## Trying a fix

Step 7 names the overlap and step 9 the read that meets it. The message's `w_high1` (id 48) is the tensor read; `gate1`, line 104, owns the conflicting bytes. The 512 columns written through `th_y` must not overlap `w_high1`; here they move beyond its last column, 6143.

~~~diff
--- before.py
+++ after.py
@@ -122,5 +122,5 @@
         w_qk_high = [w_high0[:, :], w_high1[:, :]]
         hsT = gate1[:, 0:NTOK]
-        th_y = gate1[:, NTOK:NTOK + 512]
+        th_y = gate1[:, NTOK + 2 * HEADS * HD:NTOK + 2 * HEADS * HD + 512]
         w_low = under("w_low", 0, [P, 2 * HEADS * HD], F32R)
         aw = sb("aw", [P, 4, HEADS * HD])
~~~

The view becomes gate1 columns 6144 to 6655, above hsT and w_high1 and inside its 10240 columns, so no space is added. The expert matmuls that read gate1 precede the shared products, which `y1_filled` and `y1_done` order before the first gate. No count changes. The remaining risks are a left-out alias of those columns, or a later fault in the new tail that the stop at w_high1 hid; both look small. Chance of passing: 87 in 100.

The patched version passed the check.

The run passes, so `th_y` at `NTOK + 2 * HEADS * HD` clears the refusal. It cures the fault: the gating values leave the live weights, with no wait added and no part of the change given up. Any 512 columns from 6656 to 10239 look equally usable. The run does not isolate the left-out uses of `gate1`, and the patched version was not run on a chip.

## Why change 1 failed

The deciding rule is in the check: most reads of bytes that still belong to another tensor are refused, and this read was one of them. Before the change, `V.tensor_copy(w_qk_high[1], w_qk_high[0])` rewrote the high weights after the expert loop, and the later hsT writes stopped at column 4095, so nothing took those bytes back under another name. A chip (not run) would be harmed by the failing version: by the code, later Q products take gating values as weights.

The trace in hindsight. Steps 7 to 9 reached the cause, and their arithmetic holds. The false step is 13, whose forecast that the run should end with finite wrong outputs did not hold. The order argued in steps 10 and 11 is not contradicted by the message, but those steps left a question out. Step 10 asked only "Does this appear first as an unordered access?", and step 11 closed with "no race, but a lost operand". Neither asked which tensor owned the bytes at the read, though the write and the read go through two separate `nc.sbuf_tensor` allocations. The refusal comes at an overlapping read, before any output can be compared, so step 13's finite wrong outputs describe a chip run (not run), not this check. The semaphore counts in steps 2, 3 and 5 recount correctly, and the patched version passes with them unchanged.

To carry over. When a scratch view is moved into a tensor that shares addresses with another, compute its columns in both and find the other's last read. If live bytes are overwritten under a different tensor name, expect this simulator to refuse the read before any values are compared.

= = = = = = =

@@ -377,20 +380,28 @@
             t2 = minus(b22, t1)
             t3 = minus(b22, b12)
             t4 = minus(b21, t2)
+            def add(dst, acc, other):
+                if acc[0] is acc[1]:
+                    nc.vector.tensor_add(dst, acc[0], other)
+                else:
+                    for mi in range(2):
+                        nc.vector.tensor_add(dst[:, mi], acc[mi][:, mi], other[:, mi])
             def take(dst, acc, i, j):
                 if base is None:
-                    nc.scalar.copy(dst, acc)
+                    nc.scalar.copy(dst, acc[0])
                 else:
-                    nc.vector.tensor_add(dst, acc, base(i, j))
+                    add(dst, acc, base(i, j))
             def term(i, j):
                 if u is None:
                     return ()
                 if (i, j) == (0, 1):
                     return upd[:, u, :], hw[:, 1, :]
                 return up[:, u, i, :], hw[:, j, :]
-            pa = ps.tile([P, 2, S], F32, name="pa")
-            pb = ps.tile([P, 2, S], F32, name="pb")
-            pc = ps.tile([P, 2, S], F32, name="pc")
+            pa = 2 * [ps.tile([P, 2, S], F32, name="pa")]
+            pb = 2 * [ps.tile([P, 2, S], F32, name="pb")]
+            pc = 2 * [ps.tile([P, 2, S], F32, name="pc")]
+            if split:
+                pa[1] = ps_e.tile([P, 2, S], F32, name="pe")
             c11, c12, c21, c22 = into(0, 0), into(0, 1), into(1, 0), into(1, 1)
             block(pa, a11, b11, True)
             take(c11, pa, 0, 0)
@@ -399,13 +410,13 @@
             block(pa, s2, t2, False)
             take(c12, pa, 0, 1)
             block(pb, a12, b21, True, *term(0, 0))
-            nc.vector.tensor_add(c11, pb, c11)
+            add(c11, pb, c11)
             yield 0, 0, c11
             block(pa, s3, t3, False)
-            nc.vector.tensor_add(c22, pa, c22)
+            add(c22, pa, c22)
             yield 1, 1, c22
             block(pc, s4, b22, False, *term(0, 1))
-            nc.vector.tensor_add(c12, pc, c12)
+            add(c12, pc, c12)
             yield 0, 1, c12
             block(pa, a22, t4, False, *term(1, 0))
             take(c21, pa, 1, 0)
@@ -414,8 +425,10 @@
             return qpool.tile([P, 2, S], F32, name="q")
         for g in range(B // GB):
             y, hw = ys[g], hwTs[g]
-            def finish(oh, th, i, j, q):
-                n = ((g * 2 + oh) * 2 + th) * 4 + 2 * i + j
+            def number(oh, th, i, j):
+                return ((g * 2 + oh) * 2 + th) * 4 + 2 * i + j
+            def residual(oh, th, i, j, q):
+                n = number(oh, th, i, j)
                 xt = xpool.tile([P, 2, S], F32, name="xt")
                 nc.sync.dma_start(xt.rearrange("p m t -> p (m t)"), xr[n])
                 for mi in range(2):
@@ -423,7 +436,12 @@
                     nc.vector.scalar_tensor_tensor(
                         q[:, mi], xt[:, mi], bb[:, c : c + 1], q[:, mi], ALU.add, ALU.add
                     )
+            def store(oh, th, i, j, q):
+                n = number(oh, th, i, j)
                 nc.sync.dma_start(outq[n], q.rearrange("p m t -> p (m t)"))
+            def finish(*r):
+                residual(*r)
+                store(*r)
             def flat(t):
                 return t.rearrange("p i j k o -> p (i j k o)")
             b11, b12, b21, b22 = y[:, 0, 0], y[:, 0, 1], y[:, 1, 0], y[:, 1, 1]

= = = = = = =

## TRY IT
Filter the listing above down to the lines that contain the word "live".

## RESULT
The run passes, so `th_y` at `NTOK + 2 * HEADS * HD` clears the refusal. It cures the fault: the gating values leave the live weights, with no wait added and no part of the change given up. Any 512 columns from 6656 to 10239 look equally usable. The run does not isolate the left-out uses of `gate1`, and the patched version was not run on a chip.
To carry over. When a scratch view is moved into a tensor that shares addresses with another, compute its columns in both and find the other's last read. If live bytes are overwritten under a different tensor name, expect this simulator to refuse the read before any values are compared.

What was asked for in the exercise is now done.